__Your goal__
The lines below that include the word "either" are to be reported.

Records drawn from a dataset:
########################################
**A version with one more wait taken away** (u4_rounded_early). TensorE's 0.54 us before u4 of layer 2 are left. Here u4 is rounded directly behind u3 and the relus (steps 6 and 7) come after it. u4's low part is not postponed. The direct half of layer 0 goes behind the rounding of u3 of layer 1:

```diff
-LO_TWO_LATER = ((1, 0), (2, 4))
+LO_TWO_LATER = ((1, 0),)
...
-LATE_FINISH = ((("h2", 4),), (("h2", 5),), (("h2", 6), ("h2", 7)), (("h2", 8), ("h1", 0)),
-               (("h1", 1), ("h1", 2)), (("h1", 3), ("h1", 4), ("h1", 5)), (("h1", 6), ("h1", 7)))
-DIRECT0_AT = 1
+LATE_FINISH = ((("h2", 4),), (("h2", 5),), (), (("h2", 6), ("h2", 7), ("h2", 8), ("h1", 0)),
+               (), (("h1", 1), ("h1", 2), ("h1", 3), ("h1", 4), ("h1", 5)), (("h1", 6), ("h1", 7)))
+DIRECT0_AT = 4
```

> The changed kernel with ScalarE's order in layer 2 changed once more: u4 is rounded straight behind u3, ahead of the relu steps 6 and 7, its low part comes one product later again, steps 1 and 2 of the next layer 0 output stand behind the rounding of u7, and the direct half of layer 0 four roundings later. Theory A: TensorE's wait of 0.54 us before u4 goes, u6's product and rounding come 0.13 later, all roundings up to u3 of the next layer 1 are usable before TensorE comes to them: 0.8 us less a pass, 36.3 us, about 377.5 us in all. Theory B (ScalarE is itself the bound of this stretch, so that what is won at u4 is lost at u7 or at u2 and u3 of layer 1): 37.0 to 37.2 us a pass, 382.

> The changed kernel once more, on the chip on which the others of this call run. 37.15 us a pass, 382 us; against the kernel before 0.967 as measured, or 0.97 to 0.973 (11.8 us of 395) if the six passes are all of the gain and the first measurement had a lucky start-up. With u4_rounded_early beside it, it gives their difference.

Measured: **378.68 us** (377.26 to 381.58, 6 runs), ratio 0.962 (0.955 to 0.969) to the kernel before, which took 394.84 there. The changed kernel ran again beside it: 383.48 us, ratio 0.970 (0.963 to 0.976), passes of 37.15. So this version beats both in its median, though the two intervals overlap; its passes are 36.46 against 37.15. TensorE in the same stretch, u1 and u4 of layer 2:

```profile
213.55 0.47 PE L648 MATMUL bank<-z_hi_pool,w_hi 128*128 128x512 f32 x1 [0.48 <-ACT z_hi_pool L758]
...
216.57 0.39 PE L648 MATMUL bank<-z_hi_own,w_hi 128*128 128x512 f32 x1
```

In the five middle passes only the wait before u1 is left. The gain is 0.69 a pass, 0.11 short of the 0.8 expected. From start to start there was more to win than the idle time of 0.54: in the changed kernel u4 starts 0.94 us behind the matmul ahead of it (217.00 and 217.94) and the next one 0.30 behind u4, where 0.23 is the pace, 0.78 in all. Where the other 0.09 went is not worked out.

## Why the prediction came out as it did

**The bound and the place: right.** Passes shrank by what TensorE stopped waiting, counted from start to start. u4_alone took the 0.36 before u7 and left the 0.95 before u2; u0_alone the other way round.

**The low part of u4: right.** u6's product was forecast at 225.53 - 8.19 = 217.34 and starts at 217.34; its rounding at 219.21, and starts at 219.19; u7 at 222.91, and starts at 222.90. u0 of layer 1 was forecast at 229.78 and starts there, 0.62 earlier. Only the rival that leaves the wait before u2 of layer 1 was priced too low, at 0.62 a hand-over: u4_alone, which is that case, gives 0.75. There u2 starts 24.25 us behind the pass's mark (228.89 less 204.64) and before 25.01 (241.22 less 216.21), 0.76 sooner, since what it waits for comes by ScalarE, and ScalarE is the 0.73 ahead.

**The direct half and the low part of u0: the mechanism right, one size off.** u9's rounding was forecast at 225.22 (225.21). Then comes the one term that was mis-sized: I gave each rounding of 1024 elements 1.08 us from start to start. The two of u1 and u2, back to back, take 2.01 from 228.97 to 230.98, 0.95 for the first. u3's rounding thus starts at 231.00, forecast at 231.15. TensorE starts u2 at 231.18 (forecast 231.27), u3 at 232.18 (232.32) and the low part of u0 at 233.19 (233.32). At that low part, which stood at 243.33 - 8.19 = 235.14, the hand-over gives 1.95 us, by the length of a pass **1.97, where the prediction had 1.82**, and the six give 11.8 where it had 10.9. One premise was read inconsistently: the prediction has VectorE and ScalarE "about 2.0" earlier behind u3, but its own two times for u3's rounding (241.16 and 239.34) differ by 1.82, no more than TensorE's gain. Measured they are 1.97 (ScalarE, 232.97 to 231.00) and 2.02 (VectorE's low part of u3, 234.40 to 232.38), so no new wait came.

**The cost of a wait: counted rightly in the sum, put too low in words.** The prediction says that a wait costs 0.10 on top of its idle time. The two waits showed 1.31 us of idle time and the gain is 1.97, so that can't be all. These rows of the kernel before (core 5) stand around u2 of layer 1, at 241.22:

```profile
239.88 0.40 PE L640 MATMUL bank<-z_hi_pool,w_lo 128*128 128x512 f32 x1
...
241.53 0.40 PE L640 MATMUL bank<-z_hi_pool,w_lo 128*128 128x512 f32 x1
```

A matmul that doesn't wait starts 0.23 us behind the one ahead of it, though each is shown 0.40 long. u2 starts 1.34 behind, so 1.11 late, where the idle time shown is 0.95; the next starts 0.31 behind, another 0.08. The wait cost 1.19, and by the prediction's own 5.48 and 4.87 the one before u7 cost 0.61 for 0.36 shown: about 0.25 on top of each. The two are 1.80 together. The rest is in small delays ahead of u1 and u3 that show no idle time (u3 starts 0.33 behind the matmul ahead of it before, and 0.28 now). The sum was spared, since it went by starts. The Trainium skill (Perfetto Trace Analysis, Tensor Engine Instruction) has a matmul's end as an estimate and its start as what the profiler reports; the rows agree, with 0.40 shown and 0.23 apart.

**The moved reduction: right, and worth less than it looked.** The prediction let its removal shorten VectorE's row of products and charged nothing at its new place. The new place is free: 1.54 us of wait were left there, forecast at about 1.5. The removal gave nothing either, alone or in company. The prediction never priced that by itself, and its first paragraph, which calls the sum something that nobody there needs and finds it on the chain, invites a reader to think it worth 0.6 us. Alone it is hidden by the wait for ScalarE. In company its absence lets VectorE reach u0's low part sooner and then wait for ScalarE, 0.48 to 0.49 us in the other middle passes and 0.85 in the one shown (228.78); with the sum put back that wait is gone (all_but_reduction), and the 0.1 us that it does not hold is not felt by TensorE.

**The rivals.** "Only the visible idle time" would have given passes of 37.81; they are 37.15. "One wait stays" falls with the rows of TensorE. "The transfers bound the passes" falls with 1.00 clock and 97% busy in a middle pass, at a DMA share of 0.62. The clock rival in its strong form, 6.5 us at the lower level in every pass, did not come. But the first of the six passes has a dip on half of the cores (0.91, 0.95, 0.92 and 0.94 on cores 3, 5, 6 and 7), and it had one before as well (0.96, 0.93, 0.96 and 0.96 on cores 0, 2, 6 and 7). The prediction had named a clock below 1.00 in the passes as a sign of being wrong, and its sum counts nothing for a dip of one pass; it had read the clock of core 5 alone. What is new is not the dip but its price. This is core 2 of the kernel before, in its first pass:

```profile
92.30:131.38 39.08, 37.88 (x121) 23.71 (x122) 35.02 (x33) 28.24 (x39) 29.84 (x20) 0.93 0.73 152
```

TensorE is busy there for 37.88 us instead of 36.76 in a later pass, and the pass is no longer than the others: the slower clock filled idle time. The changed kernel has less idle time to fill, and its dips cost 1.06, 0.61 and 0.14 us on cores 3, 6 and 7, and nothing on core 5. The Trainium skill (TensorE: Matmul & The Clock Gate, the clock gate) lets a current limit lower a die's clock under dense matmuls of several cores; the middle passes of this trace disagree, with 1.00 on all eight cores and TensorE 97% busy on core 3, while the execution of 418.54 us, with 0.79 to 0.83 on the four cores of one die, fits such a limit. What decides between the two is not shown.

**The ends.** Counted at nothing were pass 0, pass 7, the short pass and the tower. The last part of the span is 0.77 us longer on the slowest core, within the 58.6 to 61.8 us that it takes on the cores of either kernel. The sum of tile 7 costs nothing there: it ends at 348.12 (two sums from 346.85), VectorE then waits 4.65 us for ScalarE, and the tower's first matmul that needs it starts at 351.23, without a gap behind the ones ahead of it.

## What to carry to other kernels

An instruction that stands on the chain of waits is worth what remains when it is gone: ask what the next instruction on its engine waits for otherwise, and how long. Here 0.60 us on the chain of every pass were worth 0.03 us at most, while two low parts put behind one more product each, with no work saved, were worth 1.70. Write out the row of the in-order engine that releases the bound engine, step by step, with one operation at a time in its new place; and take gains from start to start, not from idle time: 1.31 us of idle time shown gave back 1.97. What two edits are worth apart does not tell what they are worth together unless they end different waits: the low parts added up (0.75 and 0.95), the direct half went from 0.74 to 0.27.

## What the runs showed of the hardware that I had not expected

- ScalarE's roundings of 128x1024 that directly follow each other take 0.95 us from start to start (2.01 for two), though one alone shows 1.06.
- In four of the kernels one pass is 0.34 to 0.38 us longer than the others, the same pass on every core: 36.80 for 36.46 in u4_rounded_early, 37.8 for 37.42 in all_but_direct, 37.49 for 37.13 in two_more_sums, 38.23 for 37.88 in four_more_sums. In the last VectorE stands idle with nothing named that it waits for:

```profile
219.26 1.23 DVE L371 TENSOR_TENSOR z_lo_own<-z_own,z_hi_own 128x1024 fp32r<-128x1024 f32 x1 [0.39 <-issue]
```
########################################
__Answer to this problem__
**The moved reduction: right, and worth less than it looked.** The prediction let its removal shorten VectorE's row of products and charged nothing at its new place. The new place is free: 1.54 us of wait were left there, forecast at about 1.5. The removal gave nothing either, alone or in company. The prediction never priced that by itself, and its first paragraph, which calls the sum something that nobody there needs and finds it on the chain, invites a reader to think it worth 0.6 us. Alone it is hidden by the wait for ScalarE. In company its absence lets VectorE reach u0's low part sooner and then wait for ScalarE, 0.48 to 0.49 us in the other middle passes and 0.85 in the one shown (228.78); with the sum put back that wait is gone (all_but_reduction), and the 0.1 us that it does not hold is not felt by TensorE.
**The ends.** Counted at nothing were pass 0, pass 7, the short pass and the tower. The last part of the span is 0.77 us longer on the slowest core, within the 58.6 to 61.8 us that it takes on the cores of either kernel. The sum of tile 7 costs nothing there: it ends at 348.12 (two sums from 346.85), VectorE then waits 4.65 us for ScalarE, and the tower's first matmul that needs it starts at 351.23, without a gap behind the ones ahead of it.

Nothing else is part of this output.